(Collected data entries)
○ ○ ○ ○ ○ ○ ○

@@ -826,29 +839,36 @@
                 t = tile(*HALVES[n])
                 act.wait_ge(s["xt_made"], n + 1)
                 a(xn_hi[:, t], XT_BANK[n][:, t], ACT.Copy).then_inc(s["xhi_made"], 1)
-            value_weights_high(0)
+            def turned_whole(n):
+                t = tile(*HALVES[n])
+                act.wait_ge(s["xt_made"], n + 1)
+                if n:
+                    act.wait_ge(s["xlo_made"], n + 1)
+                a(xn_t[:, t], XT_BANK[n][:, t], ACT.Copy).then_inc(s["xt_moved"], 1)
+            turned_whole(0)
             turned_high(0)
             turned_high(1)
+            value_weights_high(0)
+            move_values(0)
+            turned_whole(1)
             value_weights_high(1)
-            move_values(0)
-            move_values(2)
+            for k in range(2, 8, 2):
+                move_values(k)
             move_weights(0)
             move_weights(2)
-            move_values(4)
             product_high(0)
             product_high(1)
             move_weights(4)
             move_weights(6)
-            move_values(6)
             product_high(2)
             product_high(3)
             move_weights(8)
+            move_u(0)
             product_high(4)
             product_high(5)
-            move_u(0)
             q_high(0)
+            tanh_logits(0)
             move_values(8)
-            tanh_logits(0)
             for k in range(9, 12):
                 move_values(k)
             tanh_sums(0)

○ ○ ○ ○ ○ ○ ○

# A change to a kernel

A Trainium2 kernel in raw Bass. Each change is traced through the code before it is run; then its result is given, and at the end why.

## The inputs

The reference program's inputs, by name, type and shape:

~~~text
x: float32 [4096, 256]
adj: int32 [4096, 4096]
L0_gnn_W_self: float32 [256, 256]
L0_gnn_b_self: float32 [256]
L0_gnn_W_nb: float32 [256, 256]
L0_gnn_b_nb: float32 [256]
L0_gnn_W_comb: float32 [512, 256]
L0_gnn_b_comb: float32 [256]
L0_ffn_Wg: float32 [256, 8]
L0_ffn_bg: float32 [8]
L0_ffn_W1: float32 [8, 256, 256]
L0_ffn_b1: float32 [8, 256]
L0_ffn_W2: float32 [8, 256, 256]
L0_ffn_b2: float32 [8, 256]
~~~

○ ○ ○ ○ ○ ○ ○

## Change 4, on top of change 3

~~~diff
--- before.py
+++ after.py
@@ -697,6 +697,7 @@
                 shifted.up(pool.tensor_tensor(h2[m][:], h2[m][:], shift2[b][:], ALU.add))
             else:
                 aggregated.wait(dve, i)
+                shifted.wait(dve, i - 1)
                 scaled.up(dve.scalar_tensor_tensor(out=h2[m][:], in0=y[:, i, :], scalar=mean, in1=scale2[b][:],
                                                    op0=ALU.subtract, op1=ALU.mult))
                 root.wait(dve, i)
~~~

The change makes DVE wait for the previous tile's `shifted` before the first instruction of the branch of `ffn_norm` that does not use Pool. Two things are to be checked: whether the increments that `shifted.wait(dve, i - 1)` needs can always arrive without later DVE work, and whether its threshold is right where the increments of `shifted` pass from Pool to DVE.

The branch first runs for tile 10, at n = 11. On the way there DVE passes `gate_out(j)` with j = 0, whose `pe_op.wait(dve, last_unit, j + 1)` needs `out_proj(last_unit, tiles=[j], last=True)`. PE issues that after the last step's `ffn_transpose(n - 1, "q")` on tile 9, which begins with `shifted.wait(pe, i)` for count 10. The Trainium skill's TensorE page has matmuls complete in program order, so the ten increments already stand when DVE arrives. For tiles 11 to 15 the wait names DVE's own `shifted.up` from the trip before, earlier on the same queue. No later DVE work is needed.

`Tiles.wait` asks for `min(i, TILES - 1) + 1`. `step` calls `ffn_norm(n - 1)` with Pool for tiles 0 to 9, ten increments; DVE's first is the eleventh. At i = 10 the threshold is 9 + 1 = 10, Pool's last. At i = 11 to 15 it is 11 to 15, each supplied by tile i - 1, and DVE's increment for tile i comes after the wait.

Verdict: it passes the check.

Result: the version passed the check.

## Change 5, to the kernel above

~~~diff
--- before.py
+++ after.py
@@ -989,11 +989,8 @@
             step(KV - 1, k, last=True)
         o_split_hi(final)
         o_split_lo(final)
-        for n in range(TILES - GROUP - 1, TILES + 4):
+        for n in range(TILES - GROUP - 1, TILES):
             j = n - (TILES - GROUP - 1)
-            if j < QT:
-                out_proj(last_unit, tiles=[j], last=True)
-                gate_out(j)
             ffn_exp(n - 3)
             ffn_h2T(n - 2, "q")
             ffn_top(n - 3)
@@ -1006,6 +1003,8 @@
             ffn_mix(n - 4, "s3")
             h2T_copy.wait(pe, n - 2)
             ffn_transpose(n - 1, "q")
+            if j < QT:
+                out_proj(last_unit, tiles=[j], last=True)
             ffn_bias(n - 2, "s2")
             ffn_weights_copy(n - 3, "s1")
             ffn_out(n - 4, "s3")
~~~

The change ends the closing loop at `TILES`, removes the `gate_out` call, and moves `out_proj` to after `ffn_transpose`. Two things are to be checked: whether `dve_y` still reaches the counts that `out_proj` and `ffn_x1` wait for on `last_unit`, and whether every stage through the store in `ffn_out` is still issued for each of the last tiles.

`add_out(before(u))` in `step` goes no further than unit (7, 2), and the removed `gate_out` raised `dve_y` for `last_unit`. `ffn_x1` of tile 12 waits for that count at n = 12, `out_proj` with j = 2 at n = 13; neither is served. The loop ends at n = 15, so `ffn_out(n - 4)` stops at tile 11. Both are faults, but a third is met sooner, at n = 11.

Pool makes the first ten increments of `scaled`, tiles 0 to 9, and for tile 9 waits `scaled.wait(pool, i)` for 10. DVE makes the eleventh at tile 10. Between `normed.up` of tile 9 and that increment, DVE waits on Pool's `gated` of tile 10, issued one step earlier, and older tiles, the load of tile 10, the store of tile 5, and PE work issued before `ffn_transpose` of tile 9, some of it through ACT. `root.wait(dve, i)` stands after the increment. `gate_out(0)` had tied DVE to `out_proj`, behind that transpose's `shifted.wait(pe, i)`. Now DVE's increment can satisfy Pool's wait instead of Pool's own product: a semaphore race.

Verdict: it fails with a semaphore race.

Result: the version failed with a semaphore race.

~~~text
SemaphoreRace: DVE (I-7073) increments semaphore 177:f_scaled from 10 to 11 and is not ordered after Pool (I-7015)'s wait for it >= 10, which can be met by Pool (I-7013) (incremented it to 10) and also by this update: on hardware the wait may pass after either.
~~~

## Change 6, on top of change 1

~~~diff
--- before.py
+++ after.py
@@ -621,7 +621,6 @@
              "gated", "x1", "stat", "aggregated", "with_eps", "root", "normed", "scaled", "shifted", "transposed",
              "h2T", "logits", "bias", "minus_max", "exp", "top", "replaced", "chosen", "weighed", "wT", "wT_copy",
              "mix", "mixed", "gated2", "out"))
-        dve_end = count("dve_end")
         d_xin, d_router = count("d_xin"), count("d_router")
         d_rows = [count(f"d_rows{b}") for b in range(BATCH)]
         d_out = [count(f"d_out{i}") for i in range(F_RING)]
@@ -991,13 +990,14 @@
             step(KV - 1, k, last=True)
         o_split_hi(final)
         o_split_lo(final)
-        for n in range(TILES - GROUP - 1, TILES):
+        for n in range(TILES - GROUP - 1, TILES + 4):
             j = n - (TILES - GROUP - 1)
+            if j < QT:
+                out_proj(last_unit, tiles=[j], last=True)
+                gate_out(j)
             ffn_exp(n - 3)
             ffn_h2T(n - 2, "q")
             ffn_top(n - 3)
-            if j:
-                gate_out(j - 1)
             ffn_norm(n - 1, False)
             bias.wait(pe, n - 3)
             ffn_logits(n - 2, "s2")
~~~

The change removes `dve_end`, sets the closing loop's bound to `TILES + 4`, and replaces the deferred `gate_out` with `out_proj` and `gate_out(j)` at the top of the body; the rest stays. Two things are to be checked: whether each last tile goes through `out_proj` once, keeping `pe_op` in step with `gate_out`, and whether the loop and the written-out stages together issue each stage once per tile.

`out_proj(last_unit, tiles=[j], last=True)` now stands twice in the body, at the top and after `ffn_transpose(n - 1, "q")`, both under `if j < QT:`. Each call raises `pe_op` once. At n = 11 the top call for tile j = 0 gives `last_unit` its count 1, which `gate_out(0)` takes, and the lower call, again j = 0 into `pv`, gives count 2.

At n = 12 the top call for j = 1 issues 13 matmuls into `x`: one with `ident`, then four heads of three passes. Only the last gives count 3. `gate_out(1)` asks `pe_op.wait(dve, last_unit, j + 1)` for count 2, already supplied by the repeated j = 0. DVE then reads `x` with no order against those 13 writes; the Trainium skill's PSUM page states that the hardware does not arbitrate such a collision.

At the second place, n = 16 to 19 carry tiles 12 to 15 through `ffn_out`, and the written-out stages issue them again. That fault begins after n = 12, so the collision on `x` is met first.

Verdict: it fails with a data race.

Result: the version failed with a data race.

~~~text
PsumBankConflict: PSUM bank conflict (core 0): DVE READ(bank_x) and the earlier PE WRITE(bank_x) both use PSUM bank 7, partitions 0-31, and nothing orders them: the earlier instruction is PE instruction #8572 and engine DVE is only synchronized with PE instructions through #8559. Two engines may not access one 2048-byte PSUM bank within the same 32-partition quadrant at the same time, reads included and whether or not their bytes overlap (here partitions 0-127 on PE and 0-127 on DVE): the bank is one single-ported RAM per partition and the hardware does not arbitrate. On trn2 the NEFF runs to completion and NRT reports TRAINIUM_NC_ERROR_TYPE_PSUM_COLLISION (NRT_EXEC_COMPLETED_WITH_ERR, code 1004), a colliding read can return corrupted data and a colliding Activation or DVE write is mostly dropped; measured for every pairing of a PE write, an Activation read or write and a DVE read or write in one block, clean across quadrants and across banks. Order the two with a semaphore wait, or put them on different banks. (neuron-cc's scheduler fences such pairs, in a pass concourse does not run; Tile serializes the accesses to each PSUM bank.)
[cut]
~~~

○ ○ ○ ○ ○ ○ ○

Go through the records and work out how many lines contain the string "kernel". The answer should be that number alone.

3